[[ DATA FOR THE TASK, beginning ]]
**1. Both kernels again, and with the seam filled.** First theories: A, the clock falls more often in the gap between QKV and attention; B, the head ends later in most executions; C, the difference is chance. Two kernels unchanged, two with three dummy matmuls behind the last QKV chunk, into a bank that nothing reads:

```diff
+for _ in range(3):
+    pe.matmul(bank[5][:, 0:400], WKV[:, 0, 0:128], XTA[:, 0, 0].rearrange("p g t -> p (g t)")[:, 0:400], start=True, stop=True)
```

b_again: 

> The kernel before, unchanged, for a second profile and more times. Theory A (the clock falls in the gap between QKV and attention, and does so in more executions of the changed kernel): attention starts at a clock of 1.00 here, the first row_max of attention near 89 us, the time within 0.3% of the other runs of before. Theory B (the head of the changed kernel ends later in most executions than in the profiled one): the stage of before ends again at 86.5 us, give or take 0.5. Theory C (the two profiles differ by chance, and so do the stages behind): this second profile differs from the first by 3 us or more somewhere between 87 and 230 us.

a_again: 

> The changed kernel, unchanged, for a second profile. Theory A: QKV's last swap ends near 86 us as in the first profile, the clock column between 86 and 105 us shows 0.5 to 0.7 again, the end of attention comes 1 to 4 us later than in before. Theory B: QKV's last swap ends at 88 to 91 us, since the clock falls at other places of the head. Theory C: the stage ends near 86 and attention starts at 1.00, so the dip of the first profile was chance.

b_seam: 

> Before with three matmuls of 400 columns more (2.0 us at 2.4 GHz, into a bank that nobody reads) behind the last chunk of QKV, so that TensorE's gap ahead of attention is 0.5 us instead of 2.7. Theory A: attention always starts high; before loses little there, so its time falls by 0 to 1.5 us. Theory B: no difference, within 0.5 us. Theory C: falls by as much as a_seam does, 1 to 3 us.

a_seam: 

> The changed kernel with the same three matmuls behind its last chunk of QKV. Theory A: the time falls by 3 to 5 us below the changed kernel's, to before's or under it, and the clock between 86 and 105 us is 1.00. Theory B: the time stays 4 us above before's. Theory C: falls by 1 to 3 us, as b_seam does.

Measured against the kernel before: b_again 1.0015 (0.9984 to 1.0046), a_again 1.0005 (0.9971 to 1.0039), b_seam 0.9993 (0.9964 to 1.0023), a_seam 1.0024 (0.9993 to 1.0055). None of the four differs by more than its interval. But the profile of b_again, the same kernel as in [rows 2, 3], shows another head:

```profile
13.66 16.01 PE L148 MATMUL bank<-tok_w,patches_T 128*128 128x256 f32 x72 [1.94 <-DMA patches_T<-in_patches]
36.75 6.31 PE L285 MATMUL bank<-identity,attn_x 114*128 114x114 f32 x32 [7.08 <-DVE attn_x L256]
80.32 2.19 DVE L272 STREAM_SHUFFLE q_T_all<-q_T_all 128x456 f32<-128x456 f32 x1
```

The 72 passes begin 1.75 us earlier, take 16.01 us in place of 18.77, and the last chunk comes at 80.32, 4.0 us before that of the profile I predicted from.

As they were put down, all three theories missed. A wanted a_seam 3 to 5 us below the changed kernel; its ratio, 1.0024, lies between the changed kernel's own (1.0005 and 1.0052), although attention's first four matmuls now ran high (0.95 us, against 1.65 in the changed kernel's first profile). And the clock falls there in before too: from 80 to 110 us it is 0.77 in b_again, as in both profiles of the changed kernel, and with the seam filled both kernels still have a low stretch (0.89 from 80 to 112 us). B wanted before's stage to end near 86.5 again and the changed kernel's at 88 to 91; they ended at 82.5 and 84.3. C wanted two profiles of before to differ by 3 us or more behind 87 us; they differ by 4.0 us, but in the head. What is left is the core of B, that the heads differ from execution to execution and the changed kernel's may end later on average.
[[ DATA FOR THE TASK, end ]]
[[ DATA FOR THE TASK, beginning ]]
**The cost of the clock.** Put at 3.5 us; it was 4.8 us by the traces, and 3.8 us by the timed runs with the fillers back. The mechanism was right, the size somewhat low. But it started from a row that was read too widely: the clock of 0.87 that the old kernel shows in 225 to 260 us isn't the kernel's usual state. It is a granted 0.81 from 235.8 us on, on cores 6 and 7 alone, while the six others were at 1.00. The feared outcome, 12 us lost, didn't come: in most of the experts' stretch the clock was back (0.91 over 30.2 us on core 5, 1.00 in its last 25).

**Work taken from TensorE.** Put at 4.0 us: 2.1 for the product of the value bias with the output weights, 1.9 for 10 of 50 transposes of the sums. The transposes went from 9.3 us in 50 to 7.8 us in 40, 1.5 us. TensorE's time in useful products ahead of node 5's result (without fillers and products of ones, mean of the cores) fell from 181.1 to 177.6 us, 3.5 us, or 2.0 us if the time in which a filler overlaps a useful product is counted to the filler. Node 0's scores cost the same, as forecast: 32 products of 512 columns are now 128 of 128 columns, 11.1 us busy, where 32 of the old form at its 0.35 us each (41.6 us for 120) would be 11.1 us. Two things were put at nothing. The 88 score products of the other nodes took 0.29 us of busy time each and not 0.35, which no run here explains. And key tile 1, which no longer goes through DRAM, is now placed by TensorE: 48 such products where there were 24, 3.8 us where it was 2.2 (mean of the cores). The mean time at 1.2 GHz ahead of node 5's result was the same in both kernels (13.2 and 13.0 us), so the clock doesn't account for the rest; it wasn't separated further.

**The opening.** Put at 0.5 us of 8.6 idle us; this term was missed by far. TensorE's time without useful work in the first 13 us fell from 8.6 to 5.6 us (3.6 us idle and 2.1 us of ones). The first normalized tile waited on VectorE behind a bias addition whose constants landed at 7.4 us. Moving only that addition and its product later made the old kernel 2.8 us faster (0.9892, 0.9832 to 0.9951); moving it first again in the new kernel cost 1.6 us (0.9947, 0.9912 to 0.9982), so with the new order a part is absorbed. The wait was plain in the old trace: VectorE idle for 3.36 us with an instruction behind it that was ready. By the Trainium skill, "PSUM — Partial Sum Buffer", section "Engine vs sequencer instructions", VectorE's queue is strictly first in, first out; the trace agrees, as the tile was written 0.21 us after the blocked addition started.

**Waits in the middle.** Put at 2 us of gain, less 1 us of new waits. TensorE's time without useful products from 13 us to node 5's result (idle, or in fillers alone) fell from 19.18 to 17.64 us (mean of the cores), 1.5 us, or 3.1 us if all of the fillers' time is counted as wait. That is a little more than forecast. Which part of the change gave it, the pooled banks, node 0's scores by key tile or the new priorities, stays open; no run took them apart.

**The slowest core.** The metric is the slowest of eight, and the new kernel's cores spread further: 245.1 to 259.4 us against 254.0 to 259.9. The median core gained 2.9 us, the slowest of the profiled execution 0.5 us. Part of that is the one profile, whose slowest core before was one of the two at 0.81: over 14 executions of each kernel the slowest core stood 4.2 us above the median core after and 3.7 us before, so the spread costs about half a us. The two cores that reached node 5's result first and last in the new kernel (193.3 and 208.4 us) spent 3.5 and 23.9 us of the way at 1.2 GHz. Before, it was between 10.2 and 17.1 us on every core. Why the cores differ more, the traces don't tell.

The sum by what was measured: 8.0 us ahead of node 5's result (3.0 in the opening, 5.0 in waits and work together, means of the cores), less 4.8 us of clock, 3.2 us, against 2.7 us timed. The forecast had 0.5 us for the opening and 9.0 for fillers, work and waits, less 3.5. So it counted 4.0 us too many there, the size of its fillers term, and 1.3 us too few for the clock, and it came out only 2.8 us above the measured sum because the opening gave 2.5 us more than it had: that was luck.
[[ DATA FOR THE TASK, end ]]
[[ DATA FOR THE TASK, beginning ]]
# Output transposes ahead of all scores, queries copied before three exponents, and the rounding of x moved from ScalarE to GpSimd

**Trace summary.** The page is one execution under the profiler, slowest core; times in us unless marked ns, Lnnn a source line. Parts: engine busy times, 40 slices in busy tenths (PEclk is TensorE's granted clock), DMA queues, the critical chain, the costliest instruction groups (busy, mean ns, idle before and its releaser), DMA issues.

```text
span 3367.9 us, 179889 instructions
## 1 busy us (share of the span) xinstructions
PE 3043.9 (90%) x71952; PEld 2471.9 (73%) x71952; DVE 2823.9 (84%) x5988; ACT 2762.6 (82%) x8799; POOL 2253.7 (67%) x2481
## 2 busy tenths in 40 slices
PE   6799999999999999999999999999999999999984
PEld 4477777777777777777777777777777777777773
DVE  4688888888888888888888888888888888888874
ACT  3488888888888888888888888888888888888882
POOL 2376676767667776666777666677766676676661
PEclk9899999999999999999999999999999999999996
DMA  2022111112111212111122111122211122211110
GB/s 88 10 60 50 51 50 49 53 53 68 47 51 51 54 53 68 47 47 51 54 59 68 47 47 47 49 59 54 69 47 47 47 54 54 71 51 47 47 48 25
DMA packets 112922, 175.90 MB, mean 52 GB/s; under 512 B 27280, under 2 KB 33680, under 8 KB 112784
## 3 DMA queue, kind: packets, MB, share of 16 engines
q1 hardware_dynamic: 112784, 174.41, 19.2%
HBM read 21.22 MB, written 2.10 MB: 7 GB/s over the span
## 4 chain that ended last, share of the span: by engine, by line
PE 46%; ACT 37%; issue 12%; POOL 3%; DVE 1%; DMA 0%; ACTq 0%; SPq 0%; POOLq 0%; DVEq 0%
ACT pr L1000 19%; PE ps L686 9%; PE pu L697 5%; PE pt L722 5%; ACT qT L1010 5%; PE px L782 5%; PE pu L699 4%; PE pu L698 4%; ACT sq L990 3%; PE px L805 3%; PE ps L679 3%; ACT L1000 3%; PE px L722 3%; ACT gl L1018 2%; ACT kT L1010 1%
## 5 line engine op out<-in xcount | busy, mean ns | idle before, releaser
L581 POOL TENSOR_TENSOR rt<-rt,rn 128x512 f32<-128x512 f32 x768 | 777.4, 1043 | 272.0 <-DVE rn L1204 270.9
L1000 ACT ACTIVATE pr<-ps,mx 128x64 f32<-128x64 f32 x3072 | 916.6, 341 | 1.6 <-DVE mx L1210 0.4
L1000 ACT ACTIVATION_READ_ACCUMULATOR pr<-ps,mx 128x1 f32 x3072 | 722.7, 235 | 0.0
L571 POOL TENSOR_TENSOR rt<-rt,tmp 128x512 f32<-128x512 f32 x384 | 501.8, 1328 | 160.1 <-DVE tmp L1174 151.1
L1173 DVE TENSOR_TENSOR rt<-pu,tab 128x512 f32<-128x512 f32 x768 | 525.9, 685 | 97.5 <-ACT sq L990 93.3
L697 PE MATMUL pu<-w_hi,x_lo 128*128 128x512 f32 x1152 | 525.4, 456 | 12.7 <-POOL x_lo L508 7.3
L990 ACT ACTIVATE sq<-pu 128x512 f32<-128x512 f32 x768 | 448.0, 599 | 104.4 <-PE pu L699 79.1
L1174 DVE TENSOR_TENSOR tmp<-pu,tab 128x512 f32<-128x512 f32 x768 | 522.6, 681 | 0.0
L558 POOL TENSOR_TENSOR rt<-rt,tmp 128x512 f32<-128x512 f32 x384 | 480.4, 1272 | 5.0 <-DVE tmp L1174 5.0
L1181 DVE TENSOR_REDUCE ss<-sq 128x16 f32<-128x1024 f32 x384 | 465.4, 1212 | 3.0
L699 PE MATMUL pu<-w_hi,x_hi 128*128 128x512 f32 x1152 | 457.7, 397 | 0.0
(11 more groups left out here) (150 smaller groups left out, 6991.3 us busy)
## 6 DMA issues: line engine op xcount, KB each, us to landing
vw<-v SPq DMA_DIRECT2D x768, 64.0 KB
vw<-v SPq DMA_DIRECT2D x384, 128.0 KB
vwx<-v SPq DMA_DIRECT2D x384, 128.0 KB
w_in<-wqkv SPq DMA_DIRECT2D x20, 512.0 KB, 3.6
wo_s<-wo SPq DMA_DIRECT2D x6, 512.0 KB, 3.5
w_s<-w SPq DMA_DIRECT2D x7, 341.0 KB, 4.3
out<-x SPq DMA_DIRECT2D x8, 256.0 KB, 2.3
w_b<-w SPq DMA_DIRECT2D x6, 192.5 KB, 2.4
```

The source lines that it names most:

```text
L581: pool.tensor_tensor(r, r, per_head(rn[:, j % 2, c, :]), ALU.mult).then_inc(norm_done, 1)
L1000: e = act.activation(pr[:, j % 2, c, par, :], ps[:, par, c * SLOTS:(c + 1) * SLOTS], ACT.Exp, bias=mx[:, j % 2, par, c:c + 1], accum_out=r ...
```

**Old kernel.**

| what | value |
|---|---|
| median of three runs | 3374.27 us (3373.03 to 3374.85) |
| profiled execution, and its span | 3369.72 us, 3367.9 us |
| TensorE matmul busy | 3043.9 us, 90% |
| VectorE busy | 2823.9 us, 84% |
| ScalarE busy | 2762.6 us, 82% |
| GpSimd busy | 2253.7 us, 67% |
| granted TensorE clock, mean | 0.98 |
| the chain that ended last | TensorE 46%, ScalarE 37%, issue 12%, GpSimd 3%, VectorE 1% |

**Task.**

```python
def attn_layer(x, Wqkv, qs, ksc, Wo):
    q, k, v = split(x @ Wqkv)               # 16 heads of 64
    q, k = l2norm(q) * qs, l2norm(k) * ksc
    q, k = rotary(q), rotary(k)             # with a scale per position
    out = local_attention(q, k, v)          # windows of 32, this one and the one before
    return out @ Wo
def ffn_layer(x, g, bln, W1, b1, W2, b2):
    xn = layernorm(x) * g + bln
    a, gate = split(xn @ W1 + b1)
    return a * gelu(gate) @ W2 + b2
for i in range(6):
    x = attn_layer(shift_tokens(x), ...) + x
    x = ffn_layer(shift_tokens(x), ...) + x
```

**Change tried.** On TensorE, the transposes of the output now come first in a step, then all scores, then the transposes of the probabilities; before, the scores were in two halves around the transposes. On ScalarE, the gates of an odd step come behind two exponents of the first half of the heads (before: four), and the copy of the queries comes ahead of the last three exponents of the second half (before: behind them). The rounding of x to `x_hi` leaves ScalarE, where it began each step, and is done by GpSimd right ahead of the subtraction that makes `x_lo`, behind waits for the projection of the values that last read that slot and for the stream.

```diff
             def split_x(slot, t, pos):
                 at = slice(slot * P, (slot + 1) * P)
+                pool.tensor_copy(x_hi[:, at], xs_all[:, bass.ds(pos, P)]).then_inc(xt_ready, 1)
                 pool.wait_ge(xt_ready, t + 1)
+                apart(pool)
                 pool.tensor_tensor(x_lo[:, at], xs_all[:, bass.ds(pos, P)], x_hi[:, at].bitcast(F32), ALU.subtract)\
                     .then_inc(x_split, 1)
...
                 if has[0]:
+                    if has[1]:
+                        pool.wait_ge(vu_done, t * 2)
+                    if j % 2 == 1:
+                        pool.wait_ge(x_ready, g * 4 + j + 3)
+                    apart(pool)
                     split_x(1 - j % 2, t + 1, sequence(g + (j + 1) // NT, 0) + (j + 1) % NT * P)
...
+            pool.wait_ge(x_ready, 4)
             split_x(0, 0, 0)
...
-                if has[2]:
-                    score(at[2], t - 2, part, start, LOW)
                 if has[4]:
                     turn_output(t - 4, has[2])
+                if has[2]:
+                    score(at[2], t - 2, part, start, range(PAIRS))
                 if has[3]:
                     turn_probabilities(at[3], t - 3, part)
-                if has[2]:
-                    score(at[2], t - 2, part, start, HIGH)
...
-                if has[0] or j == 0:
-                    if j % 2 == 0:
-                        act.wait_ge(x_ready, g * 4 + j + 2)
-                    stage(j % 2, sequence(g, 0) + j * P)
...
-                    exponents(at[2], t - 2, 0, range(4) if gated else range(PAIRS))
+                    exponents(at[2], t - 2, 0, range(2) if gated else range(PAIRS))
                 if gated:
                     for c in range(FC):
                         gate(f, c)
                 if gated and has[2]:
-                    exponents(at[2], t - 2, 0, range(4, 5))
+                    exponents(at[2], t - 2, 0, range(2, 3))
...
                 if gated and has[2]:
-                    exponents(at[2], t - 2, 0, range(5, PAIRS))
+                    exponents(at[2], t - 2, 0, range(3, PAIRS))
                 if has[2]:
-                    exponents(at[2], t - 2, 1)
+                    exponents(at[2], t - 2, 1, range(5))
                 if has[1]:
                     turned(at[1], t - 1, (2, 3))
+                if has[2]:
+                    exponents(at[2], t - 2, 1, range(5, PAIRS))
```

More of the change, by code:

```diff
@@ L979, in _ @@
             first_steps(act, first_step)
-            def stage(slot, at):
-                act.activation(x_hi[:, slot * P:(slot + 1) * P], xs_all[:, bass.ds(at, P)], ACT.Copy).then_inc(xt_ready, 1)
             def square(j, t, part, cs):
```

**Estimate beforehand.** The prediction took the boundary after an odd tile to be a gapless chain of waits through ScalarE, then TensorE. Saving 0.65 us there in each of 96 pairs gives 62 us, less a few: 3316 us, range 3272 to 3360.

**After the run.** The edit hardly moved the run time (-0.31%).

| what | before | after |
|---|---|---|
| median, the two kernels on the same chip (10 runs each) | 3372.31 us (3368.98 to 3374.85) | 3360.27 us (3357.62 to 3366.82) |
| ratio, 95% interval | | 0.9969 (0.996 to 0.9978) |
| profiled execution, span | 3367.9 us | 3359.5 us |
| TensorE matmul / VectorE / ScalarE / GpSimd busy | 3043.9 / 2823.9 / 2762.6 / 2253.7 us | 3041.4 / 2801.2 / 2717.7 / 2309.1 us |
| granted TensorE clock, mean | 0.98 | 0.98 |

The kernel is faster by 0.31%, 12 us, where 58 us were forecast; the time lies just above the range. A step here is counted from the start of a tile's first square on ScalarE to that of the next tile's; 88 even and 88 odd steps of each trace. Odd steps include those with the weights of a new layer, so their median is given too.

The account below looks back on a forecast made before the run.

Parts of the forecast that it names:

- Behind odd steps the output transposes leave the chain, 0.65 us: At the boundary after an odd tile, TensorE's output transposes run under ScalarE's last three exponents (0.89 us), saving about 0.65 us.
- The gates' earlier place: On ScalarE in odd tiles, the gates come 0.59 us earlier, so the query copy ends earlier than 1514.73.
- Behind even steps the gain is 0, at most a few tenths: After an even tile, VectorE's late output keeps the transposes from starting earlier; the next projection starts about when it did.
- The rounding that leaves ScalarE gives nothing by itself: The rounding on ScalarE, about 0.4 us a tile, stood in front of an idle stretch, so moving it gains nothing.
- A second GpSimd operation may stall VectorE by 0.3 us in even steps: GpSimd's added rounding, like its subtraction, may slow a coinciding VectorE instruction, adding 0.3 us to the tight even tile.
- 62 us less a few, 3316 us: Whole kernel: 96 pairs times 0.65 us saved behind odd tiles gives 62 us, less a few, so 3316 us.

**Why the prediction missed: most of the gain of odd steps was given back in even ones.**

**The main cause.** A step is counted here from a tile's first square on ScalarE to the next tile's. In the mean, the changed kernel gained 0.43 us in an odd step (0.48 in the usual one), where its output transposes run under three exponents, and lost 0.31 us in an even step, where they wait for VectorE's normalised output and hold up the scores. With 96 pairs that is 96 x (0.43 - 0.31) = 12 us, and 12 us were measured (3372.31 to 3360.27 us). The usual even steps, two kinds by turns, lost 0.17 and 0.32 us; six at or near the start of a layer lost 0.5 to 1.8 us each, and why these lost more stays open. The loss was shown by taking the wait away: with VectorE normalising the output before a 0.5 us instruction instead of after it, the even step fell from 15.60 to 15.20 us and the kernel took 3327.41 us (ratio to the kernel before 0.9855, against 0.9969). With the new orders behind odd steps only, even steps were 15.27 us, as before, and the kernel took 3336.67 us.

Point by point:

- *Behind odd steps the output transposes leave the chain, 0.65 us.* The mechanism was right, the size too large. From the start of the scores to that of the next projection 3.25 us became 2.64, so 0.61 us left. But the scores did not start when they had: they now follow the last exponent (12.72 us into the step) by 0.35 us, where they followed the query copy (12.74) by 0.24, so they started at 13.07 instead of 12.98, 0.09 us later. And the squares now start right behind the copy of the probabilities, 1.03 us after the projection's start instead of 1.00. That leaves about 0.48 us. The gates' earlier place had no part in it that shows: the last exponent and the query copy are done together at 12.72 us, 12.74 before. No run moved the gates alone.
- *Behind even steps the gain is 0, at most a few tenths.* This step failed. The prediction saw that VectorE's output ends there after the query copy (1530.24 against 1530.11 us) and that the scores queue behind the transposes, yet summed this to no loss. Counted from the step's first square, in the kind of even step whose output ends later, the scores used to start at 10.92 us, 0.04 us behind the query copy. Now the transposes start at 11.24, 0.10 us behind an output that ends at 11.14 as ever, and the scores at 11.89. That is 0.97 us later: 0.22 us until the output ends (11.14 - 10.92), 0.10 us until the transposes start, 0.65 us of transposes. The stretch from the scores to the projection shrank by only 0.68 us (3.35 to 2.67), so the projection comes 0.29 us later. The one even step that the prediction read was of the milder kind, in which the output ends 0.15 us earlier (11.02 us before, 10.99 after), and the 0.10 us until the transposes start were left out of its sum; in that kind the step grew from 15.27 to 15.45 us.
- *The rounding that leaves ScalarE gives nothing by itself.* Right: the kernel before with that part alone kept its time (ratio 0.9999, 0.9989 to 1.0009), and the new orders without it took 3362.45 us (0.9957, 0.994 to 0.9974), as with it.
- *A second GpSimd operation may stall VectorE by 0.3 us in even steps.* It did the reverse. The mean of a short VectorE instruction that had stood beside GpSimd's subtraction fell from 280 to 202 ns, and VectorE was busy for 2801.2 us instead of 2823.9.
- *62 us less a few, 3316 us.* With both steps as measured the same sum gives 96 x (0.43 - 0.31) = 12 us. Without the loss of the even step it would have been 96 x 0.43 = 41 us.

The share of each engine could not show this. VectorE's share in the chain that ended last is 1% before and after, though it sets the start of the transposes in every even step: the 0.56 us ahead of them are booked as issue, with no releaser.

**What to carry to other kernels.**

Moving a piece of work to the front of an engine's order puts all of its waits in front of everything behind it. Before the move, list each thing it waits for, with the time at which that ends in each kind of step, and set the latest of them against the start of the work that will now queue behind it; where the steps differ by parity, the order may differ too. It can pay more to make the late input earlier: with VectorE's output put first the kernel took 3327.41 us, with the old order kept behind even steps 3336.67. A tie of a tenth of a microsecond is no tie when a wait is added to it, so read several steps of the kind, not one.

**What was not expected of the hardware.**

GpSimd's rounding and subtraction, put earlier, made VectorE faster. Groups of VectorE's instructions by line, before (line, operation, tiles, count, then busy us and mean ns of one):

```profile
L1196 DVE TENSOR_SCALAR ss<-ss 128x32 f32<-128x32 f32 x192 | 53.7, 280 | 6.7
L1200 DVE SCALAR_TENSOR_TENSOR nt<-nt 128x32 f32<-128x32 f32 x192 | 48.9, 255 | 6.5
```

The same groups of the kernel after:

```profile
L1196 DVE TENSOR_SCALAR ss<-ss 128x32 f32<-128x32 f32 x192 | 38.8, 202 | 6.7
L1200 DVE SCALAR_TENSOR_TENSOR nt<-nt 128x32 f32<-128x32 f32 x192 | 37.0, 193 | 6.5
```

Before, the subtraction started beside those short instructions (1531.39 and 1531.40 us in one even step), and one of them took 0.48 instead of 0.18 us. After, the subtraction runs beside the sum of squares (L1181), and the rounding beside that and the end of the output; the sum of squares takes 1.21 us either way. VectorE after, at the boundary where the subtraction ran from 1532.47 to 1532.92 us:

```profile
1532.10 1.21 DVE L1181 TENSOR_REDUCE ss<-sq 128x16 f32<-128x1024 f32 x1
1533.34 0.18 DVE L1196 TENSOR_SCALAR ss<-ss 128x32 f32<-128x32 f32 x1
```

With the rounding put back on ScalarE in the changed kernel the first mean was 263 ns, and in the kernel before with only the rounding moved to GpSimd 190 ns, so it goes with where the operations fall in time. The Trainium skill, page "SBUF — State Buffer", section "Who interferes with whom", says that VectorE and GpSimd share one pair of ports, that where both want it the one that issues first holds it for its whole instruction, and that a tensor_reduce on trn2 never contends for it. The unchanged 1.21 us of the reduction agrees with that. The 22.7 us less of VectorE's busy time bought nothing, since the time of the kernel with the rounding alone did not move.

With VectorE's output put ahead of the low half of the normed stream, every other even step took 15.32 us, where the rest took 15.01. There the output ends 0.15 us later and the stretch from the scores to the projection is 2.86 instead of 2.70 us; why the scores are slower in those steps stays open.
[[ DATA FOR THE TASK, end ]]
§ DIRECTIONS FOR THIS TASK: From the entries above, copy each line holding "Parts".

§ SOLVED EXERCISE:
**Trace summary.** The page is one execution under the profiler, slowest core; times in us unless marked ns, Lnnn a source line. Parts: engine busy times, 40 slices in busy tenths (PEclk is TensorE's granted clock), DMA queues, the critical chain, the costliest instruction groups (busy, mean ns, idle before and its releaser), DMA issues.
Parts of the forecast that it names:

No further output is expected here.